Plaintiffs argue, however, that LBBW and Spencerview are successors-in-interest to Sachsen LB and Sachsen LB Europe, and not their assignees. (Pltf. Br. (Dkt. No. 18) at 11) They contend that the causes of action on the underlying certificates were transferred to LBBW by operation of German law when LBBW acquired Sachsen LB and Sachsen LB Europe.

A. The Certificates

LBBW’s claims relate to Certificates it acquired through its acquisition of Sachsen LB and Sachsen LB Europe: the HVMLT 2007-5 Certificate originally purchased by Sachsen LB (“Sachsen LB Certificate”), and the HVMLT 2006-12 Certificate originally purchased by the Leveraged Accrual Asset Management X Sub-Trust (“LAAM X Trust”), of which Sachsen LB was the initial sole unit holder (“LAAM X Trust Certificate”). Spencerview’s claim relates to a HVMLT 2007-5 Certificate that LBBW transferred to Spencerview after LBBW acquired Sachsen LB Europe (the “Sachsen LB Europe Certificate”). (Cmplt. (Dkt. No. 6) at 11, tbl. 1; ¶¶ 20-23) Each transaction is described below.

1. Sachsen LB Certifícate

LBBW entered into a final, non-reversible agreement to acquire Sachsen LB and Sachsen LB Europe on December 13, 2007. (Cmplt. ¶ 21) On March 6, 2008, Sachsen LB and Sachsen LB Europe became wholly owned subsidiaries of LBBW. (Id.) The Complaint states that “[a]s of April 1, 2008, all claims and liabilities of Sachsen LB, and [the certificates that it and Sachsen LB Europe owned], were completely assumed by LBBW as universal legal successor by operation of German law.” (Cmplt. (Dkt. No. 6) ¶ 21) Plaintiffs have submitted a “Notarized Confirmation of Legal Succession” stating that that “all assets and liabilities of Sachsen LB, including “all real property liens and other rights to real estate, shares, business interests and other ownership interests as well as to all titled claims” were transferred from Sachsen LB to LBBW.” (Goldsmith Decl., Ex. I, ¶¶ 5-6 (Dkt. No. 19))

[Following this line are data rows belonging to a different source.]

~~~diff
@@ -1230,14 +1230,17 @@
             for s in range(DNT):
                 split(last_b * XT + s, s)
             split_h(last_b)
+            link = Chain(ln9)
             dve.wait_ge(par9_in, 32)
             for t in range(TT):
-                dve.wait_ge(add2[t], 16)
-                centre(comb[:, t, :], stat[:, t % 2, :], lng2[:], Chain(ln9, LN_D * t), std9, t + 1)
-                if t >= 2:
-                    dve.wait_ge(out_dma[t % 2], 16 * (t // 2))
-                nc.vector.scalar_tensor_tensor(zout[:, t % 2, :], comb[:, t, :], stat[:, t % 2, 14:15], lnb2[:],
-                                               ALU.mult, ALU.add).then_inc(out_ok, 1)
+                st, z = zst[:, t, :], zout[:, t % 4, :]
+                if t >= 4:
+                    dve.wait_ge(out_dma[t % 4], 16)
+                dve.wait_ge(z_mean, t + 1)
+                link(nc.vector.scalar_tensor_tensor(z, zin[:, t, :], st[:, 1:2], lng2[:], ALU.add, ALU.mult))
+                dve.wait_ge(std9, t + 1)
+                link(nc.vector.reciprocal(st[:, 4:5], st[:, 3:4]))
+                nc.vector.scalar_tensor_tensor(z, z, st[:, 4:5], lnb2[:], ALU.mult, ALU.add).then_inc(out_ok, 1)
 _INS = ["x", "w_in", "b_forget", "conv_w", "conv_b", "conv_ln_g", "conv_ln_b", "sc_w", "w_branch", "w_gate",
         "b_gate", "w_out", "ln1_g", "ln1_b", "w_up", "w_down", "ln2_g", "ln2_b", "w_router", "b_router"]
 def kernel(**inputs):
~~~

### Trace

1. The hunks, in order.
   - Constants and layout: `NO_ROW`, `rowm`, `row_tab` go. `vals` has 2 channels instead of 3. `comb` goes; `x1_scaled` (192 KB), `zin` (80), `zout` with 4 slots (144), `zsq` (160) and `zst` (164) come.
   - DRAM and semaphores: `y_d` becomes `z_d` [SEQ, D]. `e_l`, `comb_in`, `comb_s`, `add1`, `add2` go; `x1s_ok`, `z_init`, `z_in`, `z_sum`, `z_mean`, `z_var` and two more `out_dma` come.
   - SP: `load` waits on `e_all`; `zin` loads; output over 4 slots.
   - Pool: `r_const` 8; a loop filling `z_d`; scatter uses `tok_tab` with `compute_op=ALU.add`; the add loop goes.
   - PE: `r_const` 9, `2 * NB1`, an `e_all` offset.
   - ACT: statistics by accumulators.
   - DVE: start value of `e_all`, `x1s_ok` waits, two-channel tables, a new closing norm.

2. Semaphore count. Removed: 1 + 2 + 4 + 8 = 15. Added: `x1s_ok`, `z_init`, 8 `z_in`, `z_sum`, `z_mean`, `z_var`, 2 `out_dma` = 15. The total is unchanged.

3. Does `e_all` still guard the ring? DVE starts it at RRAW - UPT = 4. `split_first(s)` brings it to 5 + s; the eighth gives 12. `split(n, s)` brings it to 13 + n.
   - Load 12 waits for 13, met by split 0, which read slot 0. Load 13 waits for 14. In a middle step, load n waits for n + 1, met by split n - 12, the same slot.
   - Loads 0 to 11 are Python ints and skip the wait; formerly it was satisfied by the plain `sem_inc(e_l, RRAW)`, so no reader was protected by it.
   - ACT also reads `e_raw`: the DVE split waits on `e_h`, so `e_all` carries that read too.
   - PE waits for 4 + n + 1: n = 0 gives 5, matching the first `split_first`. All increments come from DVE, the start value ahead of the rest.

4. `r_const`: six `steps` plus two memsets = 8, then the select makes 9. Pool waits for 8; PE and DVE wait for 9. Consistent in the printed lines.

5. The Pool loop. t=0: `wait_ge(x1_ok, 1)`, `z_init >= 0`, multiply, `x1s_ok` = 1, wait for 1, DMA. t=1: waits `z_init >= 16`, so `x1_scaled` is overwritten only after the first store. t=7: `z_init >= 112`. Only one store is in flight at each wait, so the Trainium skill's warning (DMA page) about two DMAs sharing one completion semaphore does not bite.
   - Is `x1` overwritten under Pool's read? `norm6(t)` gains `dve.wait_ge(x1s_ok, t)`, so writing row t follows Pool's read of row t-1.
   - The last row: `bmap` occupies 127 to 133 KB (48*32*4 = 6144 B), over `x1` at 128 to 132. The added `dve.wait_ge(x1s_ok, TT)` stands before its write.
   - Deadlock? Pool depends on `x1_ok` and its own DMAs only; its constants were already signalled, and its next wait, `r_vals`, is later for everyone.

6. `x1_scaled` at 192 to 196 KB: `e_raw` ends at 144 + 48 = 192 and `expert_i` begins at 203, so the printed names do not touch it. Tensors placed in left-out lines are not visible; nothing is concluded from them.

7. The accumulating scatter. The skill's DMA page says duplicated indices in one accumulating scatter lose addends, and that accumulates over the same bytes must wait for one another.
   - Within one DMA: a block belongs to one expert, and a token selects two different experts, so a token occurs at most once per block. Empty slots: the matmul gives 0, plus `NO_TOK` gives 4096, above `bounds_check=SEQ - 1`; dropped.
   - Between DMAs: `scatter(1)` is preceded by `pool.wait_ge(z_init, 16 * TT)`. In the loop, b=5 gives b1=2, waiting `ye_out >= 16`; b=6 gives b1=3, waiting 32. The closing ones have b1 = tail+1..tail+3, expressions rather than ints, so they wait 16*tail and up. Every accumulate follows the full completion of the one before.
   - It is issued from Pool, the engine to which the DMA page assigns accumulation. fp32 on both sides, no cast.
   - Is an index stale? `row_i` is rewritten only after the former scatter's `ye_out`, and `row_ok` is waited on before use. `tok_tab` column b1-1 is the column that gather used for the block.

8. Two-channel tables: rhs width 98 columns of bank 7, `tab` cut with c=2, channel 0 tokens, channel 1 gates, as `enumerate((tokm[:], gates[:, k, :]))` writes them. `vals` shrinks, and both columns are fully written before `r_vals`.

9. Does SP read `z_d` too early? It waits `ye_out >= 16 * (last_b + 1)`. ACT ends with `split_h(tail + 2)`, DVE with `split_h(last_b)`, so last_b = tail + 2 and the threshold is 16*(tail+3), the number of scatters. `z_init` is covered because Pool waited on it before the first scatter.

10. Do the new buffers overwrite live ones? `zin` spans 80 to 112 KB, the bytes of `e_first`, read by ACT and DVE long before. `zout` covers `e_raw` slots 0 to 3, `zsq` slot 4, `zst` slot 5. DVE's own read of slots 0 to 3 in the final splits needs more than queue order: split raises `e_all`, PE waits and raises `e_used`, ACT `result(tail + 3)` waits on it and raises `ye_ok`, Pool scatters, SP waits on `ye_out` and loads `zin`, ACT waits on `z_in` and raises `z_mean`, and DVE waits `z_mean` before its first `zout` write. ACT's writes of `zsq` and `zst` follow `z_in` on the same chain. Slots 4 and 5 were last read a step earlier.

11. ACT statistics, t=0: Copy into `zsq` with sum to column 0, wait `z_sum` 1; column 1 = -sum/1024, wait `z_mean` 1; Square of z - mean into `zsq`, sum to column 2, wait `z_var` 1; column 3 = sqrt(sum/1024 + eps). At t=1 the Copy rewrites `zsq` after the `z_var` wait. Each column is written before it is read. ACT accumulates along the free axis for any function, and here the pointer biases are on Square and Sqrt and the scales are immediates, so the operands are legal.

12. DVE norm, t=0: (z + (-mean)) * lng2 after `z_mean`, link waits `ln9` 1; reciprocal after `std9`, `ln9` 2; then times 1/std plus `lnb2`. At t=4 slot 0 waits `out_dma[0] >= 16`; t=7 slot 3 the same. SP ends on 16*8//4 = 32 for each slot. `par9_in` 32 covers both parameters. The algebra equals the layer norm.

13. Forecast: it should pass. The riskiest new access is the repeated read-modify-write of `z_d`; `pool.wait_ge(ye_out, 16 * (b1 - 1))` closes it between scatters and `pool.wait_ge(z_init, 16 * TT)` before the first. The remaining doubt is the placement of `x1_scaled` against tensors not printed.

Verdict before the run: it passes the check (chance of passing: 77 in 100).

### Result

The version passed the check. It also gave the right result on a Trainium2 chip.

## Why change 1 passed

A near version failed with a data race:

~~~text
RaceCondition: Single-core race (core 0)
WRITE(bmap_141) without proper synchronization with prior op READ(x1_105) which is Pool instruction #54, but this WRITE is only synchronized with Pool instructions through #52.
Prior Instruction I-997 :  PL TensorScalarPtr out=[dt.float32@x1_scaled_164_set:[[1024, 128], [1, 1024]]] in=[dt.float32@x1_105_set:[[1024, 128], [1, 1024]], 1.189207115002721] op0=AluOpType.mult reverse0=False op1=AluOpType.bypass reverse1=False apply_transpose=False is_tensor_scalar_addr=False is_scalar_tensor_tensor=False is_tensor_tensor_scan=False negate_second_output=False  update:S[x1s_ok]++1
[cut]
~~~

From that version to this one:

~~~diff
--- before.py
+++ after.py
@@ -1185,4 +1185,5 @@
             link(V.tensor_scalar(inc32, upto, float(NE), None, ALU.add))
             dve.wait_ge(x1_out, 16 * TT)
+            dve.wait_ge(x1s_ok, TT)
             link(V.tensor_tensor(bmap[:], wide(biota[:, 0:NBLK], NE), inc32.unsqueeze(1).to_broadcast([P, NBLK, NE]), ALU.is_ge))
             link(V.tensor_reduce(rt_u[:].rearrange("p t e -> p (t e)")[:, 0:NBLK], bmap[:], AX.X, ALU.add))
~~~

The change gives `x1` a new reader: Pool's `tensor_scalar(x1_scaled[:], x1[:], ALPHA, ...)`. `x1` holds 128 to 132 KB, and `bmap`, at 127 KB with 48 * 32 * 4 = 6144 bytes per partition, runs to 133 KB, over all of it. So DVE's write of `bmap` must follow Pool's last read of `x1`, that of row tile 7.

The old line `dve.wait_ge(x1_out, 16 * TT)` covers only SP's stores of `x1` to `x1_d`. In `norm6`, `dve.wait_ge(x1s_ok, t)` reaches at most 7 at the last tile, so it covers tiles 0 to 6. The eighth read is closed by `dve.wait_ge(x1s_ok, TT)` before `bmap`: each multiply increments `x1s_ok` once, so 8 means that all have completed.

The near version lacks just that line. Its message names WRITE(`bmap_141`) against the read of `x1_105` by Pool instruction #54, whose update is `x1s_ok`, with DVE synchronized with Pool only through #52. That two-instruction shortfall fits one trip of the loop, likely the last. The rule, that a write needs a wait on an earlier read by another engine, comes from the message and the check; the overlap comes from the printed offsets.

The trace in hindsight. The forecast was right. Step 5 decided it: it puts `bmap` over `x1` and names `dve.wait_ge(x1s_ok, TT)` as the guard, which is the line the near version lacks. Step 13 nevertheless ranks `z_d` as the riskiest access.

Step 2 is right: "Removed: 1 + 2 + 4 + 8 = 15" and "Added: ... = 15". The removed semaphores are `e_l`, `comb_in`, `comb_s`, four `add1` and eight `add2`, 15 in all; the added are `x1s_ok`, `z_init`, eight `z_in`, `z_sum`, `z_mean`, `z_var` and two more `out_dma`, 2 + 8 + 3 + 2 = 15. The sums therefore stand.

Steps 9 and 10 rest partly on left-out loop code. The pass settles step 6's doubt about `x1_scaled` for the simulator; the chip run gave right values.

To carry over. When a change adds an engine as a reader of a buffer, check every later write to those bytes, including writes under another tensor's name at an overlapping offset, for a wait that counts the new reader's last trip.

2. LAAM X Trust Certificate

Sachsen LB was the initial sole investor in the LAAM X Trust when it purchased certain Certificates at issue. Plaintiff LBBW became sole investor in the Trust after acquiring Sachsen LB. The Complaint asserts that all of the LAAM X Trust’s assets were transferred upon the Trust’s termination to LBBWs balance sheet in Stuttgart, Germany. (Cmplt. ¶ 23) As evidence of the assignment from LAAM X to Landesbank, Plaintiffs have submitted a December 14, 2007 Global Master Repurchasing Agreement (“GMRA”) — a standard form repurchase or “repo” contract — between Landesbank and Caledonian Trust, solely in its capacity as trustee of the LAAM X Trust. The GMRA, which is governed by English law, indicates that “all right, title and interest in and to Securities and money transferred or paid under this Agreement shall pass to the transferee upon transfer or pay-ment_” (Goldsmith Deck, Ex. J (Dkt. No. 19) ¶¶ 6(f), 17) Plaintiffs have also submitted a December 7, 2009 Agreement between, inter alia, Caledonian as sole trustee for LAAM X, LBBW as sole unit-*500holder of LAAM X, and LBBW as GMRA counterparty to LAAM X. (Id., Ex. E) The Agreement, also governed by English law (id. ¶ 10), reflects the termination of the LAAM X Trust and the transfer of its assets to LBBW pursuant to the GMRA.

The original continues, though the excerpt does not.